### What is required
From the entries below, please gather each line containing the string "range".

--- START ---

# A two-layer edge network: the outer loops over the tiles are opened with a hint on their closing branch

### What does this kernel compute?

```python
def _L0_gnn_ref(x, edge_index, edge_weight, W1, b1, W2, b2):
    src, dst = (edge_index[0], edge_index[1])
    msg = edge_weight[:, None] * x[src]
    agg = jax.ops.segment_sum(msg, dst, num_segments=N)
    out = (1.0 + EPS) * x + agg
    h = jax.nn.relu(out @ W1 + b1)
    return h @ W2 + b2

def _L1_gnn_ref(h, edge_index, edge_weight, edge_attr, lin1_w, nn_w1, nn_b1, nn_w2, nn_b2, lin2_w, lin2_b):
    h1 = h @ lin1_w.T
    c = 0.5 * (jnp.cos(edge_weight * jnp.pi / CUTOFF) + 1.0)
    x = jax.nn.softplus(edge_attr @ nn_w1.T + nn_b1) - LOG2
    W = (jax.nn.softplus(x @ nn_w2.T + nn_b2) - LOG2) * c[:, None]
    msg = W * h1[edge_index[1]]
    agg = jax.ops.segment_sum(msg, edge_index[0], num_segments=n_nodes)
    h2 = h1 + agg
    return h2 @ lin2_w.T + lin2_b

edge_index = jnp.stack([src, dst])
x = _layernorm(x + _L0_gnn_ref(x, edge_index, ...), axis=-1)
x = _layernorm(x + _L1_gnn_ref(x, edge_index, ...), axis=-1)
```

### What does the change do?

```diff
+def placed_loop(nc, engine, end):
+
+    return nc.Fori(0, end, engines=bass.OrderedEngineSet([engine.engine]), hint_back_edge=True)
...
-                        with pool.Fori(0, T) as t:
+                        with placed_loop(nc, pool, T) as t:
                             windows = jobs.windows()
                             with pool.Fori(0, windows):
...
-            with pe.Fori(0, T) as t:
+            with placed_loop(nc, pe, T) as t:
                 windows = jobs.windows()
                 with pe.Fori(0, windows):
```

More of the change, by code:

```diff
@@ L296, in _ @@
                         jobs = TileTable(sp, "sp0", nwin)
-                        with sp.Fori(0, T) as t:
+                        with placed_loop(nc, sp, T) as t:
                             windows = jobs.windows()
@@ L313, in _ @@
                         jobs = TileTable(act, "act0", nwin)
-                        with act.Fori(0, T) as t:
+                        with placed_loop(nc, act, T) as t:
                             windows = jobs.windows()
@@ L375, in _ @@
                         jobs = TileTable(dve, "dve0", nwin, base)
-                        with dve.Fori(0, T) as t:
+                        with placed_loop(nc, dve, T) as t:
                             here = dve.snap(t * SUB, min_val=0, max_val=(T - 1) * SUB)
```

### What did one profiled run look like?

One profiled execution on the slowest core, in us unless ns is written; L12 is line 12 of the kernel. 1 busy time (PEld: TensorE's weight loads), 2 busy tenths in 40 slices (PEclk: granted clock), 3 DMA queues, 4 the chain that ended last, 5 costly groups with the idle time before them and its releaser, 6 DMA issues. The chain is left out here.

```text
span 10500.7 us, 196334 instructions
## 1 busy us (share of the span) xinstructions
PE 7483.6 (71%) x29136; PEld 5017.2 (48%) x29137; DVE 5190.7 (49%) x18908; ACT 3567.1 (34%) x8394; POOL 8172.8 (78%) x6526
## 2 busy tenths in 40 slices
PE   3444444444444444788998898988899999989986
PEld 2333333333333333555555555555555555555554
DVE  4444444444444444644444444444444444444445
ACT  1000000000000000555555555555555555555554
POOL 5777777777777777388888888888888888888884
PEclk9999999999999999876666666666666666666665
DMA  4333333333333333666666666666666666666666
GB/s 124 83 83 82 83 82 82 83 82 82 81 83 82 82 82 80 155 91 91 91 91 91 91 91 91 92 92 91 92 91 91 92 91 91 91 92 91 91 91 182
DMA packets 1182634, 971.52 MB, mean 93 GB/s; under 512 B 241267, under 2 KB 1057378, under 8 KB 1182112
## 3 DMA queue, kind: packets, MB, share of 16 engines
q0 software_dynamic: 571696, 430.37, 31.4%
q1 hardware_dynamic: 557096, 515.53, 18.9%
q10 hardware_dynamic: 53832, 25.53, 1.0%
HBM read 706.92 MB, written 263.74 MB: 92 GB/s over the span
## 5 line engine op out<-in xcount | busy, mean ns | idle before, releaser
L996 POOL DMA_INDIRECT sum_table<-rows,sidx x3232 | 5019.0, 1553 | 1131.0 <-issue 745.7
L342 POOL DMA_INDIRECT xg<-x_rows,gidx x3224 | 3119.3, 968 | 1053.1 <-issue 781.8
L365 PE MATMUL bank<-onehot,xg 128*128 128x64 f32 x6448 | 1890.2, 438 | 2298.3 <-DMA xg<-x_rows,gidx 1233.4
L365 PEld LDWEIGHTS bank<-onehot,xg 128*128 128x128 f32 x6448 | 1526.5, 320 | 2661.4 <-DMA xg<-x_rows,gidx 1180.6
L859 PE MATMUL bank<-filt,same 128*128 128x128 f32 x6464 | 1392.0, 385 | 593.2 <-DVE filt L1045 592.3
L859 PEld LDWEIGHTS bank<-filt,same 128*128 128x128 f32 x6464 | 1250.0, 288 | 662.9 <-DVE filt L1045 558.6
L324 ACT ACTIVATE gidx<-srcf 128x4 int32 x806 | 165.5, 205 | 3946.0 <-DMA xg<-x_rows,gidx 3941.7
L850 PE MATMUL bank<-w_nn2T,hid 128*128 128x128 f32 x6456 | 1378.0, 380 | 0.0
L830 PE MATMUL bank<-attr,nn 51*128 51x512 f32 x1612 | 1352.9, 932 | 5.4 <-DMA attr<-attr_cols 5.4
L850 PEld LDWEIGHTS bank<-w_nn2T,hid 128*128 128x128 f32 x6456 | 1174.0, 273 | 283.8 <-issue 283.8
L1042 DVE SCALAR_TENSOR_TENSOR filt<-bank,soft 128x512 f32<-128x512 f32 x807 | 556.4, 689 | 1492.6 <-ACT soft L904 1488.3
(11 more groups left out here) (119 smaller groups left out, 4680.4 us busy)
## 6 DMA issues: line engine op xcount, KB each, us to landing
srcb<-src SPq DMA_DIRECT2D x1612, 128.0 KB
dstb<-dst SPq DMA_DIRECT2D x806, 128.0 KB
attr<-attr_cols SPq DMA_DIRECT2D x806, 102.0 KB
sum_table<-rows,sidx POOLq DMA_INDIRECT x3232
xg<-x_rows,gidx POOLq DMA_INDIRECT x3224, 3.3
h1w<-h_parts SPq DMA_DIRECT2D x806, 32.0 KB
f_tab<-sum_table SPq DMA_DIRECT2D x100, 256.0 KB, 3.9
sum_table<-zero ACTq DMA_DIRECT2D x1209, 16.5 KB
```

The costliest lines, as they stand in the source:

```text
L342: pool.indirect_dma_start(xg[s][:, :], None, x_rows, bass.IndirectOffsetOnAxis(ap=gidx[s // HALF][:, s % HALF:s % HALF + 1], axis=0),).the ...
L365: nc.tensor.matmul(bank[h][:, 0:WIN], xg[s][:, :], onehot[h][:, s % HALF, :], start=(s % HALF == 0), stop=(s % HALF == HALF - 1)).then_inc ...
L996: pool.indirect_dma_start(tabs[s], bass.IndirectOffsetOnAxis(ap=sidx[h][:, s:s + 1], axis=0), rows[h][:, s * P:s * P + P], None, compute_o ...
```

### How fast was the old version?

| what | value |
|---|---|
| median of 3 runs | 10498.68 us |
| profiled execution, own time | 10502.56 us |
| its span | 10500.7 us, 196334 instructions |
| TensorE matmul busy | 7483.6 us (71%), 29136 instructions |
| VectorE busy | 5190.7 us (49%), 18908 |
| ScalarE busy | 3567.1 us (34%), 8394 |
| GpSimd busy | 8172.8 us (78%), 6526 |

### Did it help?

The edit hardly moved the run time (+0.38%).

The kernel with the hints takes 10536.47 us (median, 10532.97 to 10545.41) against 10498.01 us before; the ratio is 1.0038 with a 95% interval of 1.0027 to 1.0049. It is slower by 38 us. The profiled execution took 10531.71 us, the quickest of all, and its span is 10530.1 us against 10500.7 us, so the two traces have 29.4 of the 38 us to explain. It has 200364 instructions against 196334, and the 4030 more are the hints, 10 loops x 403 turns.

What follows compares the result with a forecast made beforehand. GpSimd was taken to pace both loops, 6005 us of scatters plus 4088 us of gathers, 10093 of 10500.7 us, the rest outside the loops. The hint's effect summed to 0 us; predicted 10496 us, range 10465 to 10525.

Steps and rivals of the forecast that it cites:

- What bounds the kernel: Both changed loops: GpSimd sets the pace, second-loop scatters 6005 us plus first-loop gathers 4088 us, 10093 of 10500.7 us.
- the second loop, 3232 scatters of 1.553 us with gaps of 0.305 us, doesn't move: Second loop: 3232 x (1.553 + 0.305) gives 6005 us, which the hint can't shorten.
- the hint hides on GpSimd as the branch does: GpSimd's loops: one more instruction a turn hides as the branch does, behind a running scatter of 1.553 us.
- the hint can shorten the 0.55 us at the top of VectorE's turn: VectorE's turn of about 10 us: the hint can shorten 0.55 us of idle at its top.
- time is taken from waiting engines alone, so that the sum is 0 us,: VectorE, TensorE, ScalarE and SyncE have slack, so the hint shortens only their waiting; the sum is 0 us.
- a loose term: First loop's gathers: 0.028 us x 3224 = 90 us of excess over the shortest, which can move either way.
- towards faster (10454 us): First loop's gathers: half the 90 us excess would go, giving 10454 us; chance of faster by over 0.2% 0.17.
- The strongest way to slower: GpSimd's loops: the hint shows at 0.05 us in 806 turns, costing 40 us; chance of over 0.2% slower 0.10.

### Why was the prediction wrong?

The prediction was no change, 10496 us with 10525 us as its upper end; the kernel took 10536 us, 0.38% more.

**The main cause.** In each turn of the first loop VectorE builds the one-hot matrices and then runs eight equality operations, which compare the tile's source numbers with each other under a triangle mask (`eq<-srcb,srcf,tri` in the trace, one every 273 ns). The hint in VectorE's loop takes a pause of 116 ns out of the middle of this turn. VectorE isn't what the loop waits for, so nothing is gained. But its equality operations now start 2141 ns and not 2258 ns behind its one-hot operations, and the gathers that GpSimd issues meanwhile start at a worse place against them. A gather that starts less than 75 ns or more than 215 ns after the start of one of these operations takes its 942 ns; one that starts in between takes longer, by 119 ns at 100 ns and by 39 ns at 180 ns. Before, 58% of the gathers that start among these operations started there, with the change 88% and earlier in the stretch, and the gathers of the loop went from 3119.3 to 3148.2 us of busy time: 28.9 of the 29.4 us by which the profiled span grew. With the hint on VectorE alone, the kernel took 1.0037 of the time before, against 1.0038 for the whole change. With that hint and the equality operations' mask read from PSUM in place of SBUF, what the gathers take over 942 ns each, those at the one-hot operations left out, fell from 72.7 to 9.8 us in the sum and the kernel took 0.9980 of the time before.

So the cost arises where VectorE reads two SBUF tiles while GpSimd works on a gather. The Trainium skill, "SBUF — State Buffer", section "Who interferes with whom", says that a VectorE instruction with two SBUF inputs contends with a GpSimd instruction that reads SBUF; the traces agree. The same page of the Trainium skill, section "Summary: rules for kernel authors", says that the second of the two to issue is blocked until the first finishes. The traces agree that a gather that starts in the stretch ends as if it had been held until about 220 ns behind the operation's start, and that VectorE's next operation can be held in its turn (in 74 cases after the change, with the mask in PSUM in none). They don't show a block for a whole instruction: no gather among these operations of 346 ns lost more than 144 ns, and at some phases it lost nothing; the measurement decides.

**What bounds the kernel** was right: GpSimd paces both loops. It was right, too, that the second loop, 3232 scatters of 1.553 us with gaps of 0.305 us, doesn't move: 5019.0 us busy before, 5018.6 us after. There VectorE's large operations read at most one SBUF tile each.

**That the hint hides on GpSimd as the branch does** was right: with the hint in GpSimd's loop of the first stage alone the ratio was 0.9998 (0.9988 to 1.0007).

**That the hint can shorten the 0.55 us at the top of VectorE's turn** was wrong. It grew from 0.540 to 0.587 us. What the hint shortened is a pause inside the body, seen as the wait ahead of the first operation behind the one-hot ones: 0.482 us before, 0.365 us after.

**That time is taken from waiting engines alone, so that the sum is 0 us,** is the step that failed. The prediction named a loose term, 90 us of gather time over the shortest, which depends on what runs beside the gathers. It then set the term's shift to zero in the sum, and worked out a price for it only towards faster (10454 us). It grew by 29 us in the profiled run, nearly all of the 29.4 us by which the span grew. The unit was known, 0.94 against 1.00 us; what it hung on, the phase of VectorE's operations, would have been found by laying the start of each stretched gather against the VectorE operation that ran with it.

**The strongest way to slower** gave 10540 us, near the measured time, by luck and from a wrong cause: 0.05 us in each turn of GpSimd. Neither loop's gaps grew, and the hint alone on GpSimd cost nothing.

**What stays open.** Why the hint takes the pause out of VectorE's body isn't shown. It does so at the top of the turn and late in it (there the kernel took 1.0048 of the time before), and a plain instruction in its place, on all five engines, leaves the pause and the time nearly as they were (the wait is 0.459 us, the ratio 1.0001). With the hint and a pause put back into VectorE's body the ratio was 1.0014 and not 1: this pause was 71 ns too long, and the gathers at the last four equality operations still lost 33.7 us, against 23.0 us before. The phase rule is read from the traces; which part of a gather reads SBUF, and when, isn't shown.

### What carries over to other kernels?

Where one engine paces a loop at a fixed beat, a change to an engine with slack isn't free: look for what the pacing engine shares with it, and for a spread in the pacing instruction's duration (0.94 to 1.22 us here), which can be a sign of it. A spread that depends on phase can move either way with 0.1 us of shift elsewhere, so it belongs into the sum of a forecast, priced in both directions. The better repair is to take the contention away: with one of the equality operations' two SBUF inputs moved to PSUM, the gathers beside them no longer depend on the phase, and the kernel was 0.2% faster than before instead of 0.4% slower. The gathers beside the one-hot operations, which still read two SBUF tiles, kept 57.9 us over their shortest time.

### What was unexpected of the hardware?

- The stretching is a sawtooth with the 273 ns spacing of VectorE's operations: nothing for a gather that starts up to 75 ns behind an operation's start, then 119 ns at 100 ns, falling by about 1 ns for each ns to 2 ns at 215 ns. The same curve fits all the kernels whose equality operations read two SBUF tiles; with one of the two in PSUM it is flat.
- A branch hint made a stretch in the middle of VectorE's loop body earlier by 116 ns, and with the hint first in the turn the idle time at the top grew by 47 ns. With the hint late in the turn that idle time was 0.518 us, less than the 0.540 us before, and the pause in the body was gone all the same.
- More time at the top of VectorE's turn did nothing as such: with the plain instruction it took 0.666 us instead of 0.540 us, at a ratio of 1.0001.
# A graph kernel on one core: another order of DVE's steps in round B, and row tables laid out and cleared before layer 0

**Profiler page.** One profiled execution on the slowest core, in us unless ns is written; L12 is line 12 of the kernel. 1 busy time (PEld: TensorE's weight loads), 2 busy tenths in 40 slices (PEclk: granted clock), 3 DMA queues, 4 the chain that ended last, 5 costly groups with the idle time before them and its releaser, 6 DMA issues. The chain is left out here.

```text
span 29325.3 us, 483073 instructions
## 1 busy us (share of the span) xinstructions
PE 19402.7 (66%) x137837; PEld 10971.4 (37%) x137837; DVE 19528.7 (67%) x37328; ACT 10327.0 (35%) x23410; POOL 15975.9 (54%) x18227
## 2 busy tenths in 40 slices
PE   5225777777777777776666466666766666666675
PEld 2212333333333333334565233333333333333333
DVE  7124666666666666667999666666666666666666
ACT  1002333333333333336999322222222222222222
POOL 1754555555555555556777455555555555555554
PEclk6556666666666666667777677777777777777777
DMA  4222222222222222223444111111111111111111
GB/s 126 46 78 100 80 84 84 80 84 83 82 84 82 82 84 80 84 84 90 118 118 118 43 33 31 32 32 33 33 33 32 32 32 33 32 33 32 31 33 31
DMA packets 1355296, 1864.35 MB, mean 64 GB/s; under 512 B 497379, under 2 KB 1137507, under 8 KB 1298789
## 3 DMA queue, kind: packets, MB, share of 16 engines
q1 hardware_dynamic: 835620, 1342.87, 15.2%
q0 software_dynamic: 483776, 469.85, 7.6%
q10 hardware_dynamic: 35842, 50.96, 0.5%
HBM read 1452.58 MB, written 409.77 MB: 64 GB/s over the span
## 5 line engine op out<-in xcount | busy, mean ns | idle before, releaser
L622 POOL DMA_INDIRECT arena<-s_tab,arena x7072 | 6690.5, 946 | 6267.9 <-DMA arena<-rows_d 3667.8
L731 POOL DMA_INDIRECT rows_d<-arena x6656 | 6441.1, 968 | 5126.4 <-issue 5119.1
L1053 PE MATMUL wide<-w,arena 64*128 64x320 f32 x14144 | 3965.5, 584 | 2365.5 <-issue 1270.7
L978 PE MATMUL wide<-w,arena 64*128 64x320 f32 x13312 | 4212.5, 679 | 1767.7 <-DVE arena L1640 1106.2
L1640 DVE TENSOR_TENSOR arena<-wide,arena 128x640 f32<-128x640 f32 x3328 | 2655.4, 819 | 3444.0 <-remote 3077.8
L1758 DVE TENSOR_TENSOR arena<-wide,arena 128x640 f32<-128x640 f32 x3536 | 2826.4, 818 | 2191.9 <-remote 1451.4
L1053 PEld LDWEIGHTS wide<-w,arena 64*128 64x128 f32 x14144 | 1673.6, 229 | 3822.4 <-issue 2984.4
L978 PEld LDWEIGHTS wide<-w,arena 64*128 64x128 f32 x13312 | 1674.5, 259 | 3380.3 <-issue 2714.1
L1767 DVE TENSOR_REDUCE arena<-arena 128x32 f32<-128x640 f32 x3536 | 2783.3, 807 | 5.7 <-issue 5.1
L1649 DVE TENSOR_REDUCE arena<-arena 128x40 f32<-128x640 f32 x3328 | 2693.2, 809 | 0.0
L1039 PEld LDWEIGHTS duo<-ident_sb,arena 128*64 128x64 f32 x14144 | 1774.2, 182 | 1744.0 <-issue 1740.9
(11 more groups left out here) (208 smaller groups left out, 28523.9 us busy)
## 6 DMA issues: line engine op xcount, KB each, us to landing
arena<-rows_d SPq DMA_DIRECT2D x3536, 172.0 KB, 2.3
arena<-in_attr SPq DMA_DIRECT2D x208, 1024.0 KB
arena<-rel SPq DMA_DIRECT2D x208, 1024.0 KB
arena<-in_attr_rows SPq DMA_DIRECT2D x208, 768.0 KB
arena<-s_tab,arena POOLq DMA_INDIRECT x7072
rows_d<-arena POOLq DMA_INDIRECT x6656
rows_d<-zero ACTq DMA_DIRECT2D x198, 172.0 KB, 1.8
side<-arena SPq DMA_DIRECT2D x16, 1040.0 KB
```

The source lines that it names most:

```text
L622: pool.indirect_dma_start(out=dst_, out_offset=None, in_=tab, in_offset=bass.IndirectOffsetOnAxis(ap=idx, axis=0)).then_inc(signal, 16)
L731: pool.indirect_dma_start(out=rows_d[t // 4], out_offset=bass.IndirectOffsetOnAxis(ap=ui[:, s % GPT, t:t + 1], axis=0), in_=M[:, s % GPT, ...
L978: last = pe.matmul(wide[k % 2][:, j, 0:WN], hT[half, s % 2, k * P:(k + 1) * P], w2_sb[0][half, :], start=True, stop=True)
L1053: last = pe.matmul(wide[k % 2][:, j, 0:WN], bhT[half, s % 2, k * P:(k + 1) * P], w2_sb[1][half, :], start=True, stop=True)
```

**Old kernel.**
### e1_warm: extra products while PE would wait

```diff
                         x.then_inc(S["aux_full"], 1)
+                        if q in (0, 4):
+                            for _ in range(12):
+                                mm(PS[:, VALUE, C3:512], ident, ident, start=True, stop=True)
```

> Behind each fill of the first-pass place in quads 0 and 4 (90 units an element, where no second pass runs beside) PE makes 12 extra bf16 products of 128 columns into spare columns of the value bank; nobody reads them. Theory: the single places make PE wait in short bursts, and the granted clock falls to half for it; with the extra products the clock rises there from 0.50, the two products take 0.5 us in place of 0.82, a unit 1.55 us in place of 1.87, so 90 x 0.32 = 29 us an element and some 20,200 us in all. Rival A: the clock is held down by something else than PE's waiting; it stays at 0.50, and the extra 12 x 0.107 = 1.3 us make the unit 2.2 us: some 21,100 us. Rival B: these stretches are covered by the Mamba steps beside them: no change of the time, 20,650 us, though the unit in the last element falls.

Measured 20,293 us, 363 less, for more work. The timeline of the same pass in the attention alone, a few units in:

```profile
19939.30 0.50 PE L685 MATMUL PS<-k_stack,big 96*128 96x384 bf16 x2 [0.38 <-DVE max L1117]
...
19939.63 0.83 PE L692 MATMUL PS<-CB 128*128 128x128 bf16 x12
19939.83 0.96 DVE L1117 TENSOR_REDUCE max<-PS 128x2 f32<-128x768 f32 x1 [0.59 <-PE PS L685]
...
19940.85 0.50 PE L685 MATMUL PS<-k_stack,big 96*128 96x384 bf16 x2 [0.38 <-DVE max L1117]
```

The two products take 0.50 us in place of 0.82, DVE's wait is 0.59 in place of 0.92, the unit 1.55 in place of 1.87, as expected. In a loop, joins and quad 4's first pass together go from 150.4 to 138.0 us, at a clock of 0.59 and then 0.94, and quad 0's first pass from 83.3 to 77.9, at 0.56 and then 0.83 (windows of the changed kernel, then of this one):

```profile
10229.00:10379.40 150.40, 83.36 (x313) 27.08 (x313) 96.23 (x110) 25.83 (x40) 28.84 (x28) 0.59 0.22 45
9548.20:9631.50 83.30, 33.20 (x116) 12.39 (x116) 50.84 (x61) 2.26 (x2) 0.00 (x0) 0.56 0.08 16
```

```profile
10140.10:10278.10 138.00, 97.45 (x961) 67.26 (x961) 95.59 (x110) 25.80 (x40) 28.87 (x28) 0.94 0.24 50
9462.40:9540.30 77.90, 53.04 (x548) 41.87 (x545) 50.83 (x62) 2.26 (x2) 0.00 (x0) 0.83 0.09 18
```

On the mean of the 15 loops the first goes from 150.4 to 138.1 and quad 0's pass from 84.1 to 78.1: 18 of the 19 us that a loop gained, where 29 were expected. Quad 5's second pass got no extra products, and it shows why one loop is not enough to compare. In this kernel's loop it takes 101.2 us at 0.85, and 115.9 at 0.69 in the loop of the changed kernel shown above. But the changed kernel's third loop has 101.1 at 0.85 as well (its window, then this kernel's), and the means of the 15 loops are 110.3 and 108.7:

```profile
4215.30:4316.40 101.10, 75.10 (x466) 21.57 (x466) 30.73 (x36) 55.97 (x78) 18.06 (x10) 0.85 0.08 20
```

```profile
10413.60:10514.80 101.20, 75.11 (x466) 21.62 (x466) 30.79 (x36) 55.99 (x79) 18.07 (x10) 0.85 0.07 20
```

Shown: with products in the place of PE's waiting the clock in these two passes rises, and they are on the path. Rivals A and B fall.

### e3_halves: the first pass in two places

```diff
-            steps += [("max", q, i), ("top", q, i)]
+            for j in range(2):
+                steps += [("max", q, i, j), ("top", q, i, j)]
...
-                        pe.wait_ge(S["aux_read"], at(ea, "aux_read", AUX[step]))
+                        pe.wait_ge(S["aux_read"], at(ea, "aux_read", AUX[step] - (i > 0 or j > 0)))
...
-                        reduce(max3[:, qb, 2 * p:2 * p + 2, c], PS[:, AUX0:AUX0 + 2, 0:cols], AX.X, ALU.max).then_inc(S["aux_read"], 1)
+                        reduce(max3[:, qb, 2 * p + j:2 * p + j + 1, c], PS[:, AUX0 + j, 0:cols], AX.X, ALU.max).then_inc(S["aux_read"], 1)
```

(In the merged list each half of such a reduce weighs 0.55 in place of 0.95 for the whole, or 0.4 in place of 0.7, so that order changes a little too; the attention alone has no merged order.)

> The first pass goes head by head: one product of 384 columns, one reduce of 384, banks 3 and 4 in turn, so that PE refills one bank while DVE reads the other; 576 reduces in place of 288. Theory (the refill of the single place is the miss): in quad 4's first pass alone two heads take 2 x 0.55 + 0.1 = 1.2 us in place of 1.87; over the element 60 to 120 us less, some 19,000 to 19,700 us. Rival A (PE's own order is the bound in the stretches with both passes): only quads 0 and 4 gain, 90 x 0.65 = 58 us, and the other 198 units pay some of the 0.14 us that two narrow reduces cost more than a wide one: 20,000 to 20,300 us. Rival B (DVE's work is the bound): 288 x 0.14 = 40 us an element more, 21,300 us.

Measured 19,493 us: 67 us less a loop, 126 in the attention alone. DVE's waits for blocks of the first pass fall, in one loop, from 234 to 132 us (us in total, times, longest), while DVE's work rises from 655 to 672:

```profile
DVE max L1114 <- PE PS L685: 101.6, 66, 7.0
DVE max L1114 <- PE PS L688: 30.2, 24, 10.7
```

--- END ---

### Completed task
What follows compares the result with a forecast made beforehand. GpSimd was taken to pace both loops, 6005 us of scatters plus 4088 us of gathers, 10093 of 10500.7 us, the rest outside the loops. The hint's effect summed to 0 us; predicted 10496 us, range 10465 to 10525.
+                            for _ in range(12):
+            for j in range(2):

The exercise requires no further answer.